Later, Felix Leiter (David Hedison) informs Bond that after a raid on the Fillet of Soul, Kananga has taken Solitaire back to San Monique where she is to be sacrificed in a voodoo ceremony, leaving three Tarot cards: The High Priestess, The Moon, and Death. After travelling to San Monique, Bond rescues Solitaire from being sacrificed and kills Kananga while Quarrel Jr. destroys the opium poppy fields.

==Analysis==
Screenwriter Tom Mankiewicz has stated that although Solitaire is a white person in the novel, he initially wrote her as black, with Diana Ross in mind. United Artists president David Picker objected, however, on the basis that there were several countries where the film could not be released if there were relations between Bond and Solitaire. According to Ian Kinane, even though Solitaire is French Haitian in the book,

The casting of British actress Jane Seymour as Solitaire eradicates from the narrative those concerns regarding the character's cultural hybridity... thus marking her realignment by Bond in politico-ideological and not racial terms. While Solitaire's religious and spiritual practices are discernibly non-Western (and therefore threatening to the ordered rigidity of British Christendom), Seymour's whiteness does much to mitigate such fears in the viewers' eyes: her whiteness aligns Solitaire's powers of the obeah less with Black primitivism and more with a sublimated Christian religiosity.

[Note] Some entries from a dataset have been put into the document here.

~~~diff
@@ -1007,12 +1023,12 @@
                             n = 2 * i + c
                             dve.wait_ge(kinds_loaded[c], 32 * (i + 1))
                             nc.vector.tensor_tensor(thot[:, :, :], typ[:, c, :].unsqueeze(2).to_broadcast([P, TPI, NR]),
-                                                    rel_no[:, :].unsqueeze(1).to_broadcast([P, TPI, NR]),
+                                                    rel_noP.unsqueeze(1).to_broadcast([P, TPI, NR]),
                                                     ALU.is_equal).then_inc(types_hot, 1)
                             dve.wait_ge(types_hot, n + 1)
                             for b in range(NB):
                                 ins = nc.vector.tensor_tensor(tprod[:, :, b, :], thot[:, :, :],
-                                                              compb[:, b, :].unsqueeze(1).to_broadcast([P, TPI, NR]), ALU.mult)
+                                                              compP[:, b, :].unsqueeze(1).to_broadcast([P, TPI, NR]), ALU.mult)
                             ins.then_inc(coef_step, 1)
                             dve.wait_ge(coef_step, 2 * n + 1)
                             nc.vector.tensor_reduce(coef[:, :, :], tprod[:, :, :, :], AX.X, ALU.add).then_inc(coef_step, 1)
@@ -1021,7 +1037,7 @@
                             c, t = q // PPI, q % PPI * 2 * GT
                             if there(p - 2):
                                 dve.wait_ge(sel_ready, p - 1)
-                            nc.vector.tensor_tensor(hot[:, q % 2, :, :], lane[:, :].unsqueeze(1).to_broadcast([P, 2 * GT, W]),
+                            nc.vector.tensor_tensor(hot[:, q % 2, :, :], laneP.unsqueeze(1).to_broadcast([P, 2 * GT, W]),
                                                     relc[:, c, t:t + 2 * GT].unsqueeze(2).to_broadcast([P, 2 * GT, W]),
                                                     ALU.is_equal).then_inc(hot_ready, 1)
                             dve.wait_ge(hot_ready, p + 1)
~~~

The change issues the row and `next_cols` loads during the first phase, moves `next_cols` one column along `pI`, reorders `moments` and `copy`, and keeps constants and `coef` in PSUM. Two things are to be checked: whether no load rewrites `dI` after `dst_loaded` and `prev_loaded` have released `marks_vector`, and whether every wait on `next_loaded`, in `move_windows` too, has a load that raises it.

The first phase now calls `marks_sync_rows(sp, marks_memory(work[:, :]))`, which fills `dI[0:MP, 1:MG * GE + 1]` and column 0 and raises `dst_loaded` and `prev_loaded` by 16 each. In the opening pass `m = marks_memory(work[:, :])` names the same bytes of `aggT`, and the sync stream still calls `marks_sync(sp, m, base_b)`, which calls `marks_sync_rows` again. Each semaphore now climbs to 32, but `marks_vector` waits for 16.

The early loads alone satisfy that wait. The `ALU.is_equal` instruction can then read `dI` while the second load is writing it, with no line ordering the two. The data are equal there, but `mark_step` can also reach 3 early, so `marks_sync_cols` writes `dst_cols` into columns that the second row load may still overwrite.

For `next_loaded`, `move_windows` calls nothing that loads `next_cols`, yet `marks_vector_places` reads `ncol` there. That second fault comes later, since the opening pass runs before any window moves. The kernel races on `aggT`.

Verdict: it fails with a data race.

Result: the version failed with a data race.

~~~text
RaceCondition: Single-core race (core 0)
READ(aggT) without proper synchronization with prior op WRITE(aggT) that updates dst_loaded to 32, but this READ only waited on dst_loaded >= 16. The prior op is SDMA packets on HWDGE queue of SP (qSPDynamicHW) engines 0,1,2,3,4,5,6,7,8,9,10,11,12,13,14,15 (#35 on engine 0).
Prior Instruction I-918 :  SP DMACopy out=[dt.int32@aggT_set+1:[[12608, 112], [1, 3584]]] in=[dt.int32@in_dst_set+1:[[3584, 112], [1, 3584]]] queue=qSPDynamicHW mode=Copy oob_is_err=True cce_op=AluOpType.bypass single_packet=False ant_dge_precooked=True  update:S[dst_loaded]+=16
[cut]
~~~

Joyce Goggin argues that Solitaire is at the center of the film: "many of the remarkable and strange features that contribute to the uniqueness of both novel and film are related precisely to voodoo, superstition and the Tarot, here given an added frisson through a highly eroticised medium in the person of Solitaire." Goggin also suggests that Solitaire "functions as very liquid panoply of stereotypical markers of Otherness and sexuality."

Patrick Maille notes that Solitaire is naïve about sexuality and compares her to a damsel in distress. Monica Germanà draws on Linda Welter's study of European/Anatolian folkloric dress to connect Solitaire's dress with the preoccupation the film has with her virginity:

The emphasis on Solitaire's chastity is conveyed, to begin with, by the high neckline of her first appearance in ethnic dress, and the colour red, which, with its associations with blood, and, in turn, menstruation and childbirth, is simultaneously used to foreshadow a bride's loss of virginity and future fertility in ethnic bridal gowns. Later, in St Monique, the bridal motif is pursued through a more revealing red dress, elaborate headdress, and a green cape studded with red stones; since Solitaire is about to lose her virginity to Bond, her neckline has dropped. Back in New York, the neckline plunges down to a butterfly appliqué stitched on the high waist of the red and gold dress she wears on her last tarot reading session.

Britni Dutz sees the initial shots of Solitaire as an example of scopophilia, illustrating Laura Mulvey's "gaze theory":

In the fleeting introductory shots of Solitaire, she is introduced to the viewer not as a character, but a “girl,” a silent doll who is dressing up... These shots establish Solitaire as an example of Mulvey's object of the gaze, as an object for pleasurable looking.